For the bottleneck problem of the dismantling line, two optimization directions can be followed, increasing the number of AGVs and capacity of the material frames. Through field research, the average annual cost C1 from adding one AGV is approximately 84000 RMB, and the average annual cost C2 from adding one unit of frame capacity is approximately 700 RMB. C1 includes the annual AGV purchase, site, and use and maintenance costs, and C2 includes the annual material frame purchase and site costs. As shown in Figs. 7 and 8, the critical value t1 for the increment of frame capacity is 347 units, the critical value t2 for the increment of AGVs is 2 units, and the maximum capacity M of the dismantling line is 2540 units after lifting the bottleneck. Equation (4) expresses the fitness function, where n1 is the increase in the number of AGVs, and n2 is the frame increase capacity.

Fig. 7
figure 7

Variation of production with frame capacity

Fig. 8
figure 8

Variation of production with the number of AGVs

$$\text{f}=\frac{1}{{84000n}_{1}+700{n}_{2}}$$
(4)

The initial population size was set to 30, crossover probability Pc was 0.6, variation probability Pm was 0.01, number of iterations was 300, and the iteration was stopped if t no change is observed in five consecutive generations. During the iteration, n1 and n2 are assigned to the number of AGVs (AGVPool.amount) and capacity of the frame (buffer. capacity), respectively, in the simulation model. After running the simulation, the simulation capacity (Source.stat) in the current solution is compared to the maximum capacity M to determine if the constraints were satisfied.

Table 4 presents the simulation results of some dismantling line optimization schemes. The optimal solution for the dismantling line optimization is n1 = 1 and n2 = 67. That is, the increment in AGVs is 1 unit, the increment of material frame capacity is 67 units, and the increase in annual costs is C = 130900 RMB. When n1 or n2 is decreased by 1, the maximum production capacity cannot be reached, and when increased by 1, the annual costs cannot be lowered. The annual cost cannot be the lowest when only one optimization strategy is chosen to reach the maximum production capacity.
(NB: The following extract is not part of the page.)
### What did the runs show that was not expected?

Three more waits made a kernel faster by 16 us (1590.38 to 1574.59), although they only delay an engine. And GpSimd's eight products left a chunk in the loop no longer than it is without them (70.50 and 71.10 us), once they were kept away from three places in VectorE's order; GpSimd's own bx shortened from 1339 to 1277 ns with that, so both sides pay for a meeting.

Figures 9 and 10 compare the utilization rates of each station before and after optimization, respectively. The utilization rates of the Station1 and Station4 processes greatly improved, and the capacity of the entire dismantling line reached a maximum value of 2540.

Table 4 Comparison table of optimization options
Fig. 9
figure 9

Work at workstation before optimization

Fig. 10
figure 10

Work at workstation after optimization

The results verify the rationality of the proposed method and that it effectively solves the blocking problem of the scrap wagon dismantling system; however, limitations remain. First, the actual production environment is relatively complex, and omissions always exist when quantifying various optimization directions as costs. The production staff require careful communication, and possible cost changes introduced by the optimization plan must be considered as fully as possible. Second, during the establishment of the simulation model, some links that had a minimal influence on the results were ignored to simplify the model, and the actual simulation results may have a certain degree of deviation from the simulation results.

Conclusions

This study used the Plant Simulation platform to model and assess a dismantling line based on the analysis of the operational process and the combination of data from the actual dismantling line. The analysis revealed that the bottleneck problem of the disassembly system is that the cutting station’s cutting surplus transportation capacity is insufficient, resulting in a long suspension of the cutting station. In response to this problem, combined with the actual production situation, two optimization directions are proposed: increasing the frame capacity and increasing the number of AGVs. With the goal of minimizing the optimization cost and the constraint of solving the problem of cutting station suspension, the model was established and the optimal solution was obtained using the genetic algorithm, that is, adding 1 AGV and 67 units of frame capacity. After optimization, the problem of cutting station suspension was solved, and the production capacity of the entire disassembly system increased by 51.4%.